- GOAL OF THE EXERCISE
Each line that contains "ident" needs to be copied from the listing.
◆ ◆ ◆ ◆ ◆ ◆ ◆
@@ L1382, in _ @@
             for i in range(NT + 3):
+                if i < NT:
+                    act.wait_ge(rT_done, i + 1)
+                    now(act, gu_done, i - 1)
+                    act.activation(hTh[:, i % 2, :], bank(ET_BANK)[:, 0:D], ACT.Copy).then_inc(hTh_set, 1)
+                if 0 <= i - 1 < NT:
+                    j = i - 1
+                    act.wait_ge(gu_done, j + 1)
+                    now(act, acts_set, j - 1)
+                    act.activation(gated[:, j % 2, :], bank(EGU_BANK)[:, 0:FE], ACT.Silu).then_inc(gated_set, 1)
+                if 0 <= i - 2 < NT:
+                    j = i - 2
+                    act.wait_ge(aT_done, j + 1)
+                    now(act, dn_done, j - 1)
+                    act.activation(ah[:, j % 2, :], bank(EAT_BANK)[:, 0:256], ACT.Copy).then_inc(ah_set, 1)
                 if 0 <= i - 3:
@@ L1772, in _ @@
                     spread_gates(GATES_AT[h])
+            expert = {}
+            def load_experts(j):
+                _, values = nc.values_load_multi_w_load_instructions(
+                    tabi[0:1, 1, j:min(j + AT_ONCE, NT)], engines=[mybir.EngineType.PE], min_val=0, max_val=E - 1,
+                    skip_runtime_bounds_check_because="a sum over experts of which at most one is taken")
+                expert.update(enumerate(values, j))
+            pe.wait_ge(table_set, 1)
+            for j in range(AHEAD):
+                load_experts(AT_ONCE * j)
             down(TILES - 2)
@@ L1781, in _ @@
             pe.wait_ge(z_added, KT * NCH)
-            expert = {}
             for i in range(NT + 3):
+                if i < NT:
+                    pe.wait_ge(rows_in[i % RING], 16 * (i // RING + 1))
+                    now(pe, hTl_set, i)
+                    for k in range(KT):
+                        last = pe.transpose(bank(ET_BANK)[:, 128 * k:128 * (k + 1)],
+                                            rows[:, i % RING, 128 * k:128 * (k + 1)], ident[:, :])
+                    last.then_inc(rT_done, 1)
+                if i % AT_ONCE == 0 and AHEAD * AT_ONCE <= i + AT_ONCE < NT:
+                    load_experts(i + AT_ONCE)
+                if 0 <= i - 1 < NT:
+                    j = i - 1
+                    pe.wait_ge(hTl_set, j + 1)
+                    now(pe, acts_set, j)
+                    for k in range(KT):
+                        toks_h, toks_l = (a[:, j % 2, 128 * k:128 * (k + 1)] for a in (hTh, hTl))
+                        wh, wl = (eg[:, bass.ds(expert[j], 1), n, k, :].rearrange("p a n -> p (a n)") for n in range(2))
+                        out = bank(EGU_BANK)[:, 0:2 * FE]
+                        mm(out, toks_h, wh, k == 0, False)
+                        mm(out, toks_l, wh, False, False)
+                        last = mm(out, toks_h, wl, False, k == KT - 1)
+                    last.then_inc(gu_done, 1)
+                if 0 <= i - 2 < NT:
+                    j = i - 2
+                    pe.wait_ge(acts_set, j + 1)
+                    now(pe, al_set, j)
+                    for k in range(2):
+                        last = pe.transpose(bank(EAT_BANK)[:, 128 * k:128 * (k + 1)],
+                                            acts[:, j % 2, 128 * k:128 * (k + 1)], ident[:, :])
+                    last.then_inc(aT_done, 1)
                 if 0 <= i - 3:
◆ ◆ ◆ ◆ ◆ ◆ ◆
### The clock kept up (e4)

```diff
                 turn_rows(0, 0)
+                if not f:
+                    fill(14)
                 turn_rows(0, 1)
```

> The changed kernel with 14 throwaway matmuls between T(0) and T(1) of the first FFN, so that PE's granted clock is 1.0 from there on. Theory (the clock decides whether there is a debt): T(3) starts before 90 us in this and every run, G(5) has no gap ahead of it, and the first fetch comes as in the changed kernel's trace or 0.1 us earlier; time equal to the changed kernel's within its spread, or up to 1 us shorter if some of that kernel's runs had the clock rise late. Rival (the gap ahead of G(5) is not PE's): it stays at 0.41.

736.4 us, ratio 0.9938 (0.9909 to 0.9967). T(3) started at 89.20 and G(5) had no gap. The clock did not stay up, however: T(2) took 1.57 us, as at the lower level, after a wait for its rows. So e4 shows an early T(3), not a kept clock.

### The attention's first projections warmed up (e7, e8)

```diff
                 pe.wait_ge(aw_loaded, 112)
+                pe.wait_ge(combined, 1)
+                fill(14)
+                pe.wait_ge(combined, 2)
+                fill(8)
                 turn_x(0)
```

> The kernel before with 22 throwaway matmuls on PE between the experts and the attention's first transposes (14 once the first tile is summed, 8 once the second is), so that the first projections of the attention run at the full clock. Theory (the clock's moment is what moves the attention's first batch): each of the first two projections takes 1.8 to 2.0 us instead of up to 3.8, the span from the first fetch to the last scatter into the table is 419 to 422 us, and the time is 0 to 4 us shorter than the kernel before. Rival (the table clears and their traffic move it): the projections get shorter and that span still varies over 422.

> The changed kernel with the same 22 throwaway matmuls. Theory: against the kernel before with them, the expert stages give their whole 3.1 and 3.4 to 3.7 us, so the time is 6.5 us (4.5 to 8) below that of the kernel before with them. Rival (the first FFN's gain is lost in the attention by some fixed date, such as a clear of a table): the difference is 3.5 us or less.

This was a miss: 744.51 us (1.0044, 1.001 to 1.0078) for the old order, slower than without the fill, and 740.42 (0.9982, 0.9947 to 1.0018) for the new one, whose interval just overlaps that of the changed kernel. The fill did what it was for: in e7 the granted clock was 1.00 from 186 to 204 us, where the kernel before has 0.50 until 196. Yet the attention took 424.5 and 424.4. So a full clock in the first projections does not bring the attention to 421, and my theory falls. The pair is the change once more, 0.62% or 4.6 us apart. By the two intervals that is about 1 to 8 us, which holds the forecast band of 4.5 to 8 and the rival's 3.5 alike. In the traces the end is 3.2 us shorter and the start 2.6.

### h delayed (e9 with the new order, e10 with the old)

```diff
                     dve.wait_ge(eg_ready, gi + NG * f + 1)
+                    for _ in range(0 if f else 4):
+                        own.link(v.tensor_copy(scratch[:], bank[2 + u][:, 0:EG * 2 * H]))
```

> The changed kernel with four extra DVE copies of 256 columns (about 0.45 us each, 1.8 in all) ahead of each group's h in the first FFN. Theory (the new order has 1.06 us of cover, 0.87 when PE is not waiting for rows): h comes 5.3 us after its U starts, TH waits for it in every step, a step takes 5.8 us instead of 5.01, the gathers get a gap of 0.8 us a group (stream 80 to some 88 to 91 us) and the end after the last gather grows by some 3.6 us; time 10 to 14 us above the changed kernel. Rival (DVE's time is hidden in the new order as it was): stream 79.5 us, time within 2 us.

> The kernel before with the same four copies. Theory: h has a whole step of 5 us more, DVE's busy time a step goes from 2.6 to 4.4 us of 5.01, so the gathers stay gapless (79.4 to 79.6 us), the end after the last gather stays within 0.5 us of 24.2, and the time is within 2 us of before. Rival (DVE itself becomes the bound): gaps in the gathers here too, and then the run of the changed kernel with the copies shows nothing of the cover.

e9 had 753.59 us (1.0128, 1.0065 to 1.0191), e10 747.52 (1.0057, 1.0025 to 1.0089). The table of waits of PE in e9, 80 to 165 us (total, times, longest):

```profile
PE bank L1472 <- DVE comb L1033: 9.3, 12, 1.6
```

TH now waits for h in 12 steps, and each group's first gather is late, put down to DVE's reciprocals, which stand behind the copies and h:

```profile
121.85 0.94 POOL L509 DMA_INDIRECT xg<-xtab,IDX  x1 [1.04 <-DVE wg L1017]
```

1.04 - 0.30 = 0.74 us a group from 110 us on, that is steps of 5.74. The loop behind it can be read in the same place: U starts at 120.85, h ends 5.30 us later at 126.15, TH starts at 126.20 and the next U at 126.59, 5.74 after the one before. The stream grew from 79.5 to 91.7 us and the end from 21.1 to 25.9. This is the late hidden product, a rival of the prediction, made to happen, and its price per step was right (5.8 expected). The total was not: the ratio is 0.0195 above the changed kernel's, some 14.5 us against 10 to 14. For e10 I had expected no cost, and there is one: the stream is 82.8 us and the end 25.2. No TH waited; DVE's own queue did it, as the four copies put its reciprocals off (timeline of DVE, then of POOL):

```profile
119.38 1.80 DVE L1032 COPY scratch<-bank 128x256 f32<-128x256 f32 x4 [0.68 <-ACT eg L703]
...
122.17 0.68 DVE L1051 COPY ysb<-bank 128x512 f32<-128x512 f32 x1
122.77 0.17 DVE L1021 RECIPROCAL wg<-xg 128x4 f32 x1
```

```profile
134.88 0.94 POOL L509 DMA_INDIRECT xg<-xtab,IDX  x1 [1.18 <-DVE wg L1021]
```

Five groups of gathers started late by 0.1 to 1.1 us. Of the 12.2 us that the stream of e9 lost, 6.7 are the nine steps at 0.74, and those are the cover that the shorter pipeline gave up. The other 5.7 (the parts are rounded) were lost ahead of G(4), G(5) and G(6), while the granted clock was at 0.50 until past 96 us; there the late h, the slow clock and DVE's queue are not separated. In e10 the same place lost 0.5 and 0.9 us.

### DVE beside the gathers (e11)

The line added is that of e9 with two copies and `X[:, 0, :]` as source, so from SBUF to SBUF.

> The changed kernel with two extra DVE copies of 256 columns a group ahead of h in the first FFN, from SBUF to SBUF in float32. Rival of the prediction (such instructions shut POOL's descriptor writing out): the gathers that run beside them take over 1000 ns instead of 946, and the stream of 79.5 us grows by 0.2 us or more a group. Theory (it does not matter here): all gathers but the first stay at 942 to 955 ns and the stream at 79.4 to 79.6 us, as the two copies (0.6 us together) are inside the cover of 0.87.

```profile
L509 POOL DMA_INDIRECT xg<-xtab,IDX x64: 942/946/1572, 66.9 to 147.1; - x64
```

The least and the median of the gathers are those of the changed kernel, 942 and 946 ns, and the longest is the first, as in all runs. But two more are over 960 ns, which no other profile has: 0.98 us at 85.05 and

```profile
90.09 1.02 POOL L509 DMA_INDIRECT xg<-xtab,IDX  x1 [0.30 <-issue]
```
◆ ◆ ◆ ◆ ◆ ◆ ◆
- RESULT FOR THIS EXERCISE
+                                            rows[:, i % RING, 128 * k:128 * (k + 1)], ident[:, :])
+                                            acts[:, j % 2, 128 * k:128 * (k + 1)], ident[:, :])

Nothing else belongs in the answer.